The task →
Pull every line with "takes" from the data.

Records supplied Block Start

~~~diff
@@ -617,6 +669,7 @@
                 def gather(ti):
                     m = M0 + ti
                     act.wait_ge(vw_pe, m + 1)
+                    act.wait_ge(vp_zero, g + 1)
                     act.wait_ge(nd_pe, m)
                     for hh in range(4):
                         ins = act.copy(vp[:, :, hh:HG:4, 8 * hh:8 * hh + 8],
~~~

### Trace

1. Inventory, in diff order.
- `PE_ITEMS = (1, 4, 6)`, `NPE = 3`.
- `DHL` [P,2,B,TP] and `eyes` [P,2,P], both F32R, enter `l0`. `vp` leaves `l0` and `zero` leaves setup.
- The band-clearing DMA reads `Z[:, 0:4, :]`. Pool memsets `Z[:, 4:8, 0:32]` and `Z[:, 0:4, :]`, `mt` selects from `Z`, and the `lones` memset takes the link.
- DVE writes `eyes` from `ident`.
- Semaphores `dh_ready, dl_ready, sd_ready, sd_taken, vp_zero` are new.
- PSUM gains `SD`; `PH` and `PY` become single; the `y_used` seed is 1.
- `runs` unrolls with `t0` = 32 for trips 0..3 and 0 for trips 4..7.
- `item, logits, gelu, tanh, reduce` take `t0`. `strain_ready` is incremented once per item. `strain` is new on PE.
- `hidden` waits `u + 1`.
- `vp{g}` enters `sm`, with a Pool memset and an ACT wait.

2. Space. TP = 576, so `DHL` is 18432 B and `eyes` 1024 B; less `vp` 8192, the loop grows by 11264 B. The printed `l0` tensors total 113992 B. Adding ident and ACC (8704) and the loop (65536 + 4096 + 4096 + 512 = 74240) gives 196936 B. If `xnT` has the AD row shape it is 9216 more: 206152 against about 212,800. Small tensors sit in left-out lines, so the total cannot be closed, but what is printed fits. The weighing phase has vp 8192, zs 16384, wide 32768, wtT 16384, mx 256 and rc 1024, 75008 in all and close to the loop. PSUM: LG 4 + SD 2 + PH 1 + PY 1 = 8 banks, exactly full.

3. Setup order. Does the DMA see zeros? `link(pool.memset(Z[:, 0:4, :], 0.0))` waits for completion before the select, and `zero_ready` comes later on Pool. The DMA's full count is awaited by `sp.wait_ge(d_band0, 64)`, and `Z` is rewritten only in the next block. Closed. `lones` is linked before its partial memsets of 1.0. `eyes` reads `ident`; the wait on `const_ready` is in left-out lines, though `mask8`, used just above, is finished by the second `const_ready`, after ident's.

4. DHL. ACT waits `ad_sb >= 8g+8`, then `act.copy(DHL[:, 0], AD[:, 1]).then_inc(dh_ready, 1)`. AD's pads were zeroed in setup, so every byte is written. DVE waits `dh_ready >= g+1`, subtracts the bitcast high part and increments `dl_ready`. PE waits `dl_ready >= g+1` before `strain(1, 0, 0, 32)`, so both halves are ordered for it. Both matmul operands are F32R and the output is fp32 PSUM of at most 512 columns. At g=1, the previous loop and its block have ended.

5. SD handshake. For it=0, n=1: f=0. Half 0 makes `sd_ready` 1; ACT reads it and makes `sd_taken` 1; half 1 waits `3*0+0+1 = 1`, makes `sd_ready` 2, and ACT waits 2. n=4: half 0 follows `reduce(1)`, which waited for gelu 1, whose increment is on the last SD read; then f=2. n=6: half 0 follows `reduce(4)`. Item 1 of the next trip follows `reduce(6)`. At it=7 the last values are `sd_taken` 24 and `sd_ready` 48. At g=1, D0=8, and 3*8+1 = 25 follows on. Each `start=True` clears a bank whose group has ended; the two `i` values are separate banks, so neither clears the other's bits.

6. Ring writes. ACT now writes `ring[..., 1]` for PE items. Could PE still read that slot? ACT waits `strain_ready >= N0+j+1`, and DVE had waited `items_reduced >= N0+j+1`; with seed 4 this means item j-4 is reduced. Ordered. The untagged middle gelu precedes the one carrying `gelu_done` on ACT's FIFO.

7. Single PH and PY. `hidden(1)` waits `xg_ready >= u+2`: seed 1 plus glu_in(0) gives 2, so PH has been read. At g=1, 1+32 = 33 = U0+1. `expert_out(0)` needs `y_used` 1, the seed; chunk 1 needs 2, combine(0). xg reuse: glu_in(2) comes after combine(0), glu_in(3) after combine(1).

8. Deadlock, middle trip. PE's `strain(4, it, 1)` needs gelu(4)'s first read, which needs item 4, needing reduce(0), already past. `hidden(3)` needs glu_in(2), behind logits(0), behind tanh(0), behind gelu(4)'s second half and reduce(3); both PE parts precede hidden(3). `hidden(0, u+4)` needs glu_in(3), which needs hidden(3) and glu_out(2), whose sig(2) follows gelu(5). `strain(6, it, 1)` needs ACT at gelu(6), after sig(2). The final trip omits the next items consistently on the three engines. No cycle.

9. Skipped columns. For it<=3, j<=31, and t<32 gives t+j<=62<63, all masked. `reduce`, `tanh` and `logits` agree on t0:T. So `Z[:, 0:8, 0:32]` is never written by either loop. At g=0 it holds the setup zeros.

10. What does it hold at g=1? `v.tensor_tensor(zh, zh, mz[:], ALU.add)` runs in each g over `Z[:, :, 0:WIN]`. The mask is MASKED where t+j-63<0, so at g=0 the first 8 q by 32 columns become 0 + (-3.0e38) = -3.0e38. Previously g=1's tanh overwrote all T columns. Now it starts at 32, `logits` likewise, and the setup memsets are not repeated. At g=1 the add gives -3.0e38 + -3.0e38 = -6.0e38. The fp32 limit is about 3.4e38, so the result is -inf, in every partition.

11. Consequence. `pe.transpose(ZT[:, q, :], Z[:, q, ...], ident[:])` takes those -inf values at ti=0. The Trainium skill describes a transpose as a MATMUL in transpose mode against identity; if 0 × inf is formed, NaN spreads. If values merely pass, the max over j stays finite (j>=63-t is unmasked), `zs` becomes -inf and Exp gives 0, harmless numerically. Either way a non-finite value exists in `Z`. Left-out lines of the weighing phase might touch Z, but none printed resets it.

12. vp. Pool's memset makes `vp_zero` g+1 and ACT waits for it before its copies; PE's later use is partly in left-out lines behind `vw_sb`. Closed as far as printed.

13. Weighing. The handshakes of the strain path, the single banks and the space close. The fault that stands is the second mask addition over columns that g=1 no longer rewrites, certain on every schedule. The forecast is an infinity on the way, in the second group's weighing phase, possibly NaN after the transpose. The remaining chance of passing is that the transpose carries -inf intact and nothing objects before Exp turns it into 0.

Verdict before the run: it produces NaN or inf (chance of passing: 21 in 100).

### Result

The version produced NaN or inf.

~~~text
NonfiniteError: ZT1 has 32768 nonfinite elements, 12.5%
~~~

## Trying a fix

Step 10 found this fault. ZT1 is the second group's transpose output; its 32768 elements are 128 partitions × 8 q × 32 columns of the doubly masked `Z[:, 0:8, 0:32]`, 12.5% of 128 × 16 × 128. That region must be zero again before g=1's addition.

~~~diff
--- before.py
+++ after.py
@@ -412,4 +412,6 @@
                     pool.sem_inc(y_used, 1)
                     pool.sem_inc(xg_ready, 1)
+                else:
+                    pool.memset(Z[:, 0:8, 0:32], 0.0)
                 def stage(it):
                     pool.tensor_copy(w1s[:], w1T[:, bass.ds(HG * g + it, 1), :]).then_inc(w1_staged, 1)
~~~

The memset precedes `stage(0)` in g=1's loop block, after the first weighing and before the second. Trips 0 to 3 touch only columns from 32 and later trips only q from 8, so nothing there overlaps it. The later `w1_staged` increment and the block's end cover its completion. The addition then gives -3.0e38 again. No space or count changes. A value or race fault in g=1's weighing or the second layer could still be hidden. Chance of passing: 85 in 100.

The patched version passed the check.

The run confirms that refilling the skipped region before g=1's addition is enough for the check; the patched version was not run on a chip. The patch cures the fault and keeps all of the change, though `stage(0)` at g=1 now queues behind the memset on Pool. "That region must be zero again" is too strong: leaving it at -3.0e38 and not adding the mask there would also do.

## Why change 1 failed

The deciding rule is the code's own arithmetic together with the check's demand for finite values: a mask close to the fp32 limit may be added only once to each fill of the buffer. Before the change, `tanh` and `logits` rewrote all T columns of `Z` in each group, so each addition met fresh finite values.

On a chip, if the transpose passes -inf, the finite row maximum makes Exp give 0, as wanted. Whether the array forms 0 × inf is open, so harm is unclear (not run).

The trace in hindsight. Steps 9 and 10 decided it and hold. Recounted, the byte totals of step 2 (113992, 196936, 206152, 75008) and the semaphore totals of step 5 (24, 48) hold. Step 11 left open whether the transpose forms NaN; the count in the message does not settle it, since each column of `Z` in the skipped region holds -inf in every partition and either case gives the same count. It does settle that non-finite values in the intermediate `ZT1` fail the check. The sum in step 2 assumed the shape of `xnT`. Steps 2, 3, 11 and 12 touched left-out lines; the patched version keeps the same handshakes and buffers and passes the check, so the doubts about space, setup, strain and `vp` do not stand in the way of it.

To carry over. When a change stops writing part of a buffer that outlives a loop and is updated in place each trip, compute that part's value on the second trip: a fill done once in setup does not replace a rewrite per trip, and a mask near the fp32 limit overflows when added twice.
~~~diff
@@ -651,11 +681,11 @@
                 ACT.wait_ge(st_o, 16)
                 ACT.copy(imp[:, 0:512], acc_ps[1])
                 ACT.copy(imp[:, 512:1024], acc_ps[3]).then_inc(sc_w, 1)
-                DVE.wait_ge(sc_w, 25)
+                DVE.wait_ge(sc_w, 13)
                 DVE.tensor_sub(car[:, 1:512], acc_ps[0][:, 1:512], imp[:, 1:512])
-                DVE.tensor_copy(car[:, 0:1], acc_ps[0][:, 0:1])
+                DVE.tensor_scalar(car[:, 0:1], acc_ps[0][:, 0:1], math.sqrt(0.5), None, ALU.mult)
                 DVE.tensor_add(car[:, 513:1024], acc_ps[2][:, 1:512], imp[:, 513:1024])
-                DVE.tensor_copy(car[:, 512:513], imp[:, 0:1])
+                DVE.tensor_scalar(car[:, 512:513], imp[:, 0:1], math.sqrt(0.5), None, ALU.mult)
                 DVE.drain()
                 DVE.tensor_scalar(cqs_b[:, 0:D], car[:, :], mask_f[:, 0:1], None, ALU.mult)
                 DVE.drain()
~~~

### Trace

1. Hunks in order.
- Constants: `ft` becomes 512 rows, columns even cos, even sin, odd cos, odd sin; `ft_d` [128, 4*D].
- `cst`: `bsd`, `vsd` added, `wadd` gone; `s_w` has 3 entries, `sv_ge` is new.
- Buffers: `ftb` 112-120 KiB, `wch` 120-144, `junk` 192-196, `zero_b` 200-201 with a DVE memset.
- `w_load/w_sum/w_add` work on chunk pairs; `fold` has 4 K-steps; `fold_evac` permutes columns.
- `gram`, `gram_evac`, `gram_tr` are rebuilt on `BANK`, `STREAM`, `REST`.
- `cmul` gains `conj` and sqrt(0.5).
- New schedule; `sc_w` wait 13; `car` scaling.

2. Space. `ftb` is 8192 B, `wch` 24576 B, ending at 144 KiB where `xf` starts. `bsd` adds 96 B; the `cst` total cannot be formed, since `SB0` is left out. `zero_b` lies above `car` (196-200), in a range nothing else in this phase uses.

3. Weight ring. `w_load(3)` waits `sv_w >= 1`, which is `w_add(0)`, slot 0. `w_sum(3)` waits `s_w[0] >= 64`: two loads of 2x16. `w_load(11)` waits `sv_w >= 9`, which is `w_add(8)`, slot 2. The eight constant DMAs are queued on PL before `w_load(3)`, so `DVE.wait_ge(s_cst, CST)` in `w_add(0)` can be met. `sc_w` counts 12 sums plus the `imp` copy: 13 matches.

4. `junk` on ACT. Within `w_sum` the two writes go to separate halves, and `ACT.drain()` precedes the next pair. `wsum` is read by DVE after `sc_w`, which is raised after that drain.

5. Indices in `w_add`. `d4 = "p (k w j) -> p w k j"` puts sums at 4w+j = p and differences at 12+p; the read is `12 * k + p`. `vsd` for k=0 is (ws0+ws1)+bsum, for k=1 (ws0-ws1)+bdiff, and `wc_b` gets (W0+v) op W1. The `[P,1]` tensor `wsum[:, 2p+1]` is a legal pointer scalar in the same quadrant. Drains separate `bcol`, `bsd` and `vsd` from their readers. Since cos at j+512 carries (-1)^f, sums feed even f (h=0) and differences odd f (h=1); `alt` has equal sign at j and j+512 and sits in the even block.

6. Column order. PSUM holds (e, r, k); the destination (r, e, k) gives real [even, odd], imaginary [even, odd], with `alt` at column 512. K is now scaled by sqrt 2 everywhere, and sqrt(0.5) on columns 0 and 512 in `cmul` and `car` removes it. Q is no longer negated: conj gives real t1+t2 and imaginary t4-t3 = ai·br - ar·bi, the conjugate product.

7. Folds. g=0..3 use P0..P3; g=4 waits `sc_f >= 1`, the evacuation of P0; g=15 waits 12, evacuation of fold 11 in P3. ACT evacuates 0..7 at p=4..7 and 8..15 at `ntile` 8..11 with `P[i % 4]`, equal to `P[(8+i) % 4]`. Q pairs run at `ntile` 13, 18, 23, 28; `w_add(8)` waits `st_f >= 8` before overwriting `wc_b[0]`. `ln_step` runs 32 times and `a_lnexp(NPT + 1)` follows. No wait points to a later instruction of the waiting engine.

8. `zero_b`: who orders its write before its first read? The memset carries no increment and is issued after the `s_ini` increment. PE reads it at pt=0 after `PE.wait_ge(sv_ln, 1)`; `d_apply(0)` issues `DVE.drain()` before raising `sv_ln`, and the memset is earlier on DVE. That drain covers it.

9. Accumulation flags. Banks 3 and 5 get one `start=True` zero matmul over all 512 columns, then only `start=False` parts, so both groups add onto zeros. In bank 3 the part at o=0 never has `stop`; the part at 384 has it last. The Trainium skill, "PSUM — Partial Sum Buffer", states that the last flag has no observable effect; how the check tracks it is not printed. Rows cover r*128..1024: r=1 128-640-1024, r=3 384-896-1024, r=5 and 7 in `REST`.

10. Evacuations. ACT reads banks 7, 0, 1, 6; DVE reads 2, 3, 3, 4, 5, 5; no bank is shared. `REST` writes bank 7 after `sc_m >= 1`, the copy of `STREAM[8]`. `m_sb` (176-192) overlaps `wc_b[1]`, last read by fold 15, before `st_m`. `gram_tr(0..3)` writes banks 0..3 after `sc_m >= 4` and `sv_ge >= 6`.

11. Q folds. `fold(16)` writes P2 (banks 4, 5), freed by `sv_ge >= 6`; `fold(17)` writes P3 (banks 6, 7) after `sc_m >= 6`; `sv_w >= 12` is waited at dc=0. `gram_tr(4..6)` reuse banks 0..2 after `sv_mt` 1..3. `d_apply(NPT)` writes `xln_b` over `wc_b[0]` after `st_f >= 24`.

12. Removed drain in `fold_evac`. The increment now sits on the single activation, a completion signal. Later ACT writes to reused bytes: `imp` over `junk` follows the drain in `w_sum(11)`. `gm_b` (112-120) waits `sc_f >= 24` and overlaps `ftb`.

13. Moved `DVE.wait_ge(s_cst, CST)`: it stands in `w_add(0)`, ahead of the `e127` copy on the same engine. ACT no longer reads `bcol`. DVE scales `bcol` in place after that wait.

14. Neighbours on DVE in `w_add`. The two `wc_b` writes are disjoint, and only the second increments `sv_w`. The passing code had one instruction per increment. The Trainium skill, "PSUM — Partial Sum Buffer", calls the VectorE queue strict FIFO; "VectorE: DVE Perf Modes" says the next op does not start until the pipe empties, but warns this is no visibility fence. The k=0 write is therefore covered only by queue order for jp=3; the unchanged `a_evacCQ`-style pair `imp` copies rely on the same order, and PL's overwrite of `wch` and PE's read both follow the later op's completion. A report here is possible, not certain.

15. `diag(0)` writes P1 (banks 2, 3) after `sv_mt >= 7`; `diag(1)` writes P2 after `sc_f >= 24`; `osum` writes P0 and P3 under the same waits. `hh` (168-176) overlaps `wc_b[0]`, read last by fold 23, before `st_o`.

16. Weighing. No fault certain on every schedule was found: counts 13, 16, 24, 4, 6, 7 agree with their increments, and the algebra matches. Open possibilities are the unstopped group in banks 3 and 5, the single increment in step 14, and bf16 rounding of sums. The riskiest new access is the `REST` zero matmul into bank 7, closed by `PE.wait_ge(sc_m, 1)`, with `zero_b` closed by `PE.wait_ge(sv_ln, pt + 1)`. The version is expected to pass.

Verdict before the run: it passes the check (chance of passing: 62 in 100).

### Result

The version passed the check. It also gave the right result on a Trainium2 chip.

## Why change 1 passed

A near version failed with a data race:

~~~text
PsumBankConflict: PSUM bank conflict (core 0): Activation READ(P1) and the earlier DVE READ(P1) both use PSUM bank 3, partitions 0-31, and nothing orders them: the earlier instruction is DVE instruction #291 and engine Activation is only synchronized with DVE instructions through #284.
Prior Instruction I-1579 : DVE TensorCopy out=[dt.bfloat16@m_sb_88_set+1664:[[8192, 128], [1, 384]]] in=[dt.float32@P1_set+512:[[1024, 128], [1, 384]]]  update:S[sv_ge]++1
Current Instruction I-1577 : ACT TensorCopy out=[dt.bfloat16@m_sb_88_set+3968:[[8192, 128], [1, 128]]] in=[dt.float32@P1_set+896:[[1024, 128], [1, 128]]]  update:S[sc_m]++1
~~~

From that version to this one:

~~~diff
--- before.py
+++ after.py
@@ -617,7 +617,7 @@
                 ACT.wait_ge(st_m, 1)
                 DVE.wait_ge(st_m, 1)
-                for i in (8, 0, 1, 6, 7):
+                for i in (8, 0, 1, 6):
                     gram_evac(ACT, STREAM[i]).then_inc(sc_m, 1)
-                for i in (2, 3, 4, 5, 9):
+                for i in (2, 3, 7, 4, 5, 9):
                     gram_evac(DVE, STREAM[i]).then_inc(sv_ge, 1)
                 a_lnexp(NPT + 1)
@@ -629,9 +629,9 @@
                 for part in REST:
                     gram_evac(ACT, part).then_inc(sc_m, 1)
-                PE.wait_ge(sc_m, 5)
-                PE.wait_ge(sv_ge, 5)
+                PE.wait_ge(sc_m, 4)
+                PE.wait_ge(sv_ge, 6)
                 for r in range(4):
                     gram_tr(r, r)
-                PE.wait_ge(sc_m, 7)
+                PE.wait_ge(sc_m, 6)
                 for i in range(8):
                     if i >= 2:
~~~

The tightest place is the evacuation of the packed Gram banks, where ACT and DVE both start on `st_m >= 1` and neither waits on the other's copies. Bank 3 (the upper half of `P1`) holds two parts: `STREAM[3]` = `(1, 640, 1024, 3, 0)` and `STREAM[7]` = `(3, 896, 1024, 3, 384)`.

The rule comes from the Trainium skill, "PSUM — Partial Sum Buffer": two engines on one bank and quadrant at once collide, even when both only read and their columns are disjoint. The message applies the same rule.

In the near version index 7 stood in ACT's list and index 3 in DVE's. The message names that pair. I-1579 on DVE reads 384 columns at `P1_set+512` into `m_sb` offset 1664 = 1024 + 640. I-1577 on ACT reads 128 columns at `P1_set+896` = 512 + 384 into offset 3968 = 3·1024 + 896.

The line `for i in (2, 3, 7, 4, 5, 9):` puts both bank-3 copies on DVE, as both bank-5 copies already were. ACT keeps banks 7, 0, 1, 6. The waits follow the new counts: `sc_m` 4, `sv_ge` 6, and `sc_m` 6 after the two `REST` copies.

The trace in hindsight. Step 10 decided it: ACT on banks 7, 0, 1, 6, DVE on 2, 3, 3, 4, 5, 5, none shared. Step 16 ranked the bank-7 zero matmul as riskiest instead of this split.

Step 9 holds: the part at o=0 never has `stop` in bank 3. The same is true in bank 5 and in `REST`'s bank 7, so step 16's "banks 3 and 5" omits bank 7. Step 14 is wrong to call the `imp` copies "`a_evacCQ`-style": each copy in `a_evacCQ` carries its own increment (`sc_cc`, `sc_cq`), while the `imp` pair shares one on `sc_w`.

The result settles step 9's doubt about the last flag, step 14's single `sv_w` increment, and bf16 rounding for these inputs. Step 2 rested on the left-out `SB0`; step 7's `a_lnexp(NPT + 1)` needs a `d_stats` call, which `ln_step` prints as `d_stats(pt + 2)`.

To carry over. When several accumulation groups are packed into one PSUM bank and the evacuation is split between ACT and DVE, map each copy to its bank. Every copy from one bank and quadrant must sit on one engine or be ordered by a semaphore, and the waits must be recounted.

Records supplied Block End

Your solution →
- The band-clearing DMA reads `Z[:, 0:4, :]`. Pool memsets `Z[:, 4:8, 0:32]` and `Z[:, 0:4, :]`, `mt` selects from `Z`, and the `lones` memset takes the link.
11. Consequence. `pe.transpose(ZT[:, q, :], Z[:, q, ...], ident[:])` takes those -inf values at ti=0. The Trainium skill describes a transpose as a MATMUL in transpose mode against identity; if 0 × inf is formed, NaN spreads. If values merely pass, the max over j stays finite (j>=63-t is unmasked), `zs` becomes -inf and Exp gives 0, harmless numerically. Either way a non-finite value exists in `Z`. Left-out lines of the weighing phase might touch Z, but none printed resets it.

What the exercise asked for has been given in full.